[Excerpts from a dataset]
────
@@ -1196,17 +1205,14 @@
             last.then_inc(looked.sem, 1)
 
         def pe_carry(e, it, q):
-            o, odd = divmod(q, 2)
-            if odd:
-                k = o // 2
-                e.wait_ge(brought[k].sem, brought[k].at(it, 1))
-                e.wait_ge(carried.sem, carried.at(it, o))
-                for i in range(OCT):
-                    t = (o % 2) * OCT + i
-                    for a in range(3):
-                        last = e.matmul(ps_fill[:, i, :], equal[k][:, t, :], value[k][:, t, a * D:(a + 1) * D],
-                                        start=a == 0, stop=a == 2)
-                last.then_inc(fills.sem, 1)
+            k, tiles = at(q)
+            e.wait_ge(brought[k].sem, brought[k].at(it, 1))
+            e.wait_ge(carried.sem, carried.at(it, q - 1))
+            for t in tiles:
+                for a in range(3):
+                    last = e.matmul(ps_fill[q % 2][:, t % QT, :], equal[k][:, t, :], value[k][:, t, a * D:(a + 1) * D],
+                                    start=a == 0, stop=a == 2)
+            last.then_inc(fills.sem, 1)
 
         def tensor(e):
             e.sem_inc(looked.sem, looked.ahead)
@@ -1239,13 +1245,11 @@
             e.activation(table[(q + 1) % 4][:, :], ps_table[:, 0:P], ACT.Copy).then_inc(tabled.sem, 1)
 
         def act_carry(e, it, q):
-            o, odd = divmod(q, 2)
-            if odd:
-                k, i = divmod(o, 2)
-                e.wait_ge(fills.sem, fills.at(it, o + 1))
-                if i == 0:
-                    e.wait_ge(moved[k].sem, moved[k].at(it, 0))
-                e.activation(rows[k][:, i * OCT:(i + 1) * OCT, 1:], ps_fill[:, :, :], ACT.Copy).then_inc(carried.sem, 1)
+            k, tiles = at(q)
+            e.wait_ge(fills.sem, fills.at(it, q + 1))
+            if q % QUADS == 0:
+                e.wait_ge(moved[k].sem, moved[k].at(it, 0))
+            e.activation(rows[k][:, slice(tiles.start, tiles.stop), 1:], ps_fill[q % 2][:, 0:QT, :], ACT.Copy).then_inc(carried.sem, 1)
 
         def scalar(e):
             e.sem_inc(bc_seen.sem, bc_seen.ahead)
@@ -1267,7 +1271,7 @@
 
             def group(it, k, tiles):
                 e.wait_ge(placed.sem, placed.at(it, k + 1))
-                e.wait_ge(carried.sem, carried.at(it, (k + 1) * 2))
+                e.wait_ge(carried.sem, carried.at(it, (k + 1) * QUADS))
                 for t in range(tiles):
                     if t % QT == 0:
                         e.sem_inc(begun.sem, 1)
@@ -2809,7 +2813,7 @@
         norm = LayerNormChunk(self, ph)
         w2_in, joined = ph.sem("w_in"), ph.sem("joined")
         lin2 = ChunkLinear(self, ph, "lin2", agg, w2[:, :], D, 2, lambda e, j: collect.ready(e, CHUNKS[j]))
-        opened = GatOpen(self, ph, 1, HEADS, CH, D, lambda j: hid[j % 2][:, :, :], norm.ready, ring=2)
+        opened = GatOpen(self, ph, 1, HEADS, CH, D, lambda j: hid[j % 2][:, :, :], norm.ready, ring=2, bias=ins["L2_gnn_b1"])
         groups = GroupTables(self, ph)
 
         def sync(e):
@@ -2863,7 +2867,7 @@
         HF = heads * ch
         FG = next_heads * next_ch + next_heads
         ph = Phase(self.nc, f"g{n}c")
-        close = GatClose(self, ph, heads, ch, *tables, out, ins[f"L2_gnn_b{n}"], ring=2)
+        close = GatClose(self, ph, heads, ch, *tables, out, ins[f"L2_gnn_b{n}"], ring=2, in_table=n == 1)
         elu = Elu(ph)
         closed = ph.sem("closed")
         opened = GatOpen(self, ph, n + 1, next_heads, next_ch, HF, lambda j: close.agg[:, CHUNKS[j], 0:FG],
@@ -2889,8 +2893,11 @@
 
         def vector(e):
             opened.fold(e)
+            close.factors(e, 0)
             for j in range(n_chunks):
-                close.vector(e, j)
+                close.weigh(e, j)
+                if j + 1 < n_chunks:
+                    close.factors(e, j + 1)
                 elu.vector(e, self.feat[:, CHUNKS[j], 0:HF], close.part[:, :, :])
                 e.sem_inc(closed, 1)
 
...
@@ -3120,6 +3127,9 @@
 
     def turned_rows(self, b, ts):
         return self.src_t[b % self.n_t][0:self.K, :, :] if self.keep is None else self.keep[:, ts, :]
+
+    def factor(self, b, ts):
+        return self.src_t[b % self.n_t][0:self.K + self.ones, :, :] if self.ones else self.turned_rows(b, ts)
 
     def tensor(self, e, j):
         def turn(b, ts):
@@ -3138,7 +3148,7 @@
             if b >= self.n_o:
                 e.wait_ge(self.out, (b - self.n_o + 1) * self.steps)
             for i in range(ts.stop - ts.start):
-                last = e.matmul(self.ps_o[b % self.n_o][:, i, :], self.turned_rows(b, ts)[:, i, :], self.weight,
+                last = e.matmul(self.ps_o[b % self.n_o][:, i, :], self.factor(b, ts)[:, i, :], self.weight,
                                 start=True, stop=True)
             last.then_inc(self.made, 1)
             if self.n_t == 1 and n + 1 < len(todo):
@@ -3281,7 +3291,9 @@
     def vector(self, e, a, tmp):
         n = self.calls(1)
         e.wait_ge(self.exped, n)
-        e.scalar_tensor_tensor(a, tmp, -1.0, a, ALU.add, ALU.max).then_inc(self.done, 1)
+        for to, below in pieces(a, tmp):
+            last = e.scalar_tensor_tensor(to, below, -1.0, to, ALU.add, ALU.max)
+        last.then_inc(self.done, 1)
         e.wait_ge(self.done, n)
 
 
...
────
*To do*. Write out every entry again so that each line matches the original exactly.

*The answer*.
@@ -1196,17 +1205,14 @@
             last.then_inc(looked.sem, 1)
 
         def pe_carry(e, it, q):
-            o, odd = divmod(q, 2)
-            if odd:
-                k = o // 2
-                e.wait_ge(brought[k].sem, brought[k].at(it, 1))
-                e.wait_ge(carried.sem, carried.at(it, o))
-                for i in range(OCT):
-                    t = (o % 2) * OCT + i
-                    for a in range(3):
-                        last = e.matmul(ps_fill[:, i, :], equal[k][:, t, :], value[k][:, t, a * D:(a + 1) * D],
-                                        start=a == 0, stop=a == 2)
-                last.then_inc(fills.sem, 1)
+            k, tiles = at(q)
+            e.wait_ge(brought[k].sem, brought[k].at(it, 1))
+            e.wait_ge(carried.sem, carried.at(it, q - 1))
+            for t in tiles:
+                for a in range(3):
+                    last = e.matmul(ps_fill[q % 2][:, t % QT, :], equal[k][:, t, :], value[k][:, t, a * D:(a + 1) * D],
+                                    start=a == 0, stop=a == 2)
+            last.then_inc(fills.sem, 1)
 
         def tensor(e):
             e.sem_inc(looked.sem, looked.ahead)
@@ -1239,13 +1245,11 @@
             e.activation(table[(q + 1) % 4][:, :], ps_table[:, 0:P], ACT.Copy).then_inc(tabled.sem, 1)
 
         def act_carry(e, it, q):
-            o, odd = divmod(q, 2)
-            if odd:
-                k, i = divmod(o, 2)
-                e.wait_ge(fills.sem, fills.at(it, o + 1))
-                if i == 0:
-                    e.wait_ge(moved[k].sem, moved[k].at(it, 0))
-                e.activation(rows[k][:, i * OCT:(i + 1) * OCT, 1:], ps_fill[:, :, :], ACT.Copy).then_inc(carried.sem, 1)
+            k, tiles = at(q)
+            e.wait_ge(fills.sem, fills.at(it, q + 1))
+            if q % QUADS == 0:
+                e.wait_ge(moved[k].sem, moved[k].at(it, 0))
+            e.activation(rows[k][:, slice(tiles.start, tiles.stop), 1:], ps_fill[q % 2][:, 0:QT, :], ACT.Copy).then_inc(carried.sem, 1)
 
         def scalar(e):
             e.sem_inc(bc_seen.sem, bc_seen.ahead)
@@ -1267,7 +1271,7 @@
 
             def group(it, k, tiles):
                 e.wait_ge(placed.sem, placed.at(it, k + 1))
-                e.wait_ge(carried.sem, carried.at(it, (k + 1) * 2))
+                e.wait_ge(carried.sem, carried.at(it, (k + 1) * QUADS))
                 for t in range(tiles):
                     if t % QT == 0:
                         e.sem_inc(begun.sem, 1)
@@ -2809,7 +2813,7 @@
         norm = LayerNormChunk(self, ph)
         w2_in, joined = ph.sem("w_in"), ph.sem("joined")
         lin2 = ChunkLinear(self, ph, "lin2", agg, w2[:, :], D, 2, lambda e, j: collect.ready(e, CHUNKS[j]))
-        opened = GatOpen(self, ph, 1, HEADS, CH, D, lambda j: hid[j % 2][:, :, :], norm.ready, ring=2)
+        opened = GatOpen(self, ph, 1, HEADS, CH, D, lambda j: hid[j % 2][:, :, :], norm.ready, ring=2, bias=ins["L2_gnn_b1"])
         groups = GroupTables(self, ph)
 
         def sync(e):
@@ -2863,7 +2867,7 @@
         HF = heads * ch
         FG = next_heads * next_ch + next_heads
         ph = Phase(self.nc, f"g{n}c")
-        close = GatClose(self, ph, heads, ch, *tables, out, ins[f"L2_gnn_b{n}"], ring=2)
+        close = GatClose(self, ph, heads, ch, *tables, out, ins[f"L2_gnn_b{n}"], ring=2, in_table=n == 1)
         elu = Elu(ph)
         closed = ph.sem("closed")
         opened = GatOpen(self, ph, n + 1, next_heads, next_ch, HF, lambda j: close.agg[:, CHUNKS[j], 0:FG],
@@ -2889,8 +2893,11 @@
 
         def vector(e):
             opened.fold(e)
+            close.factors(e, 0)
             for j in range(n_chunks):
-                close.vector(e, j)
+                close.weigh(e, j)
+                if j + 1 < n_chunks:
+                    close.factors(e, j + 1)
                 elu.vector(e, self.feat[:, CHUNKS[j], 0:HF], close.part[:, :, :])
                 e.sem_inc(closed, 1)
 
...
@@ -3120,6 +3127,9 @@
 
     def turned_rows(self, b, ts):
         return self.src_t[b % self.n_t][0:self.K, :, :] if self.keep is None else self.keep[:, ts, :]
+
+    def factor(self, b, ts):
+        return self.src_t[b % self.n_t][0:self.K + self.ones, :, :] if self.ones else self.turned_rows(b, ts)
 
     def tensor(self, e, j):
         def turn(b, ts):
@@ -3138,7 +3148,7 @@
             if b >= self.n_o:
                 e.wait_ge(self.out, (b - self.n_o + 1) * self.steps)
             for i in range(ts.stop - ts.start):
-                last = e.matmul(self.ps_o[b % self.n_o][:, i, :], self.turned_rows(b, ts)[:, i, :], self.weight,
+                last = e.matmul(self.ps_o[b % self.n_o][:, i, :], self.factor(b, ts)[:, i, :], self.weight,
                                 start=True, stop=True)
             last.then_inc(self.made, 1)
             if self.n_t == 1 and n + 1 < len(todo):
@@ -3281,7 +3291,9 @@
     def vector(self, e, a, tmp):
         n = self.calls(1)
         e.wait_ge(self.exped, n)
-        e.scalar_tensor_tensor(a, tmp, -1.0, a, ALU.add, ALU.max).then_inc(self.done, 1)
+        for to, below in pieces(a, tmp):
+            last = e.scalar_tensor_tensor(to, below, -1.0, to, ALU.add, ALU.max)
+        last.then_inc(self.done, 1)
         e.wait_ge(self.done, n)
 
 
...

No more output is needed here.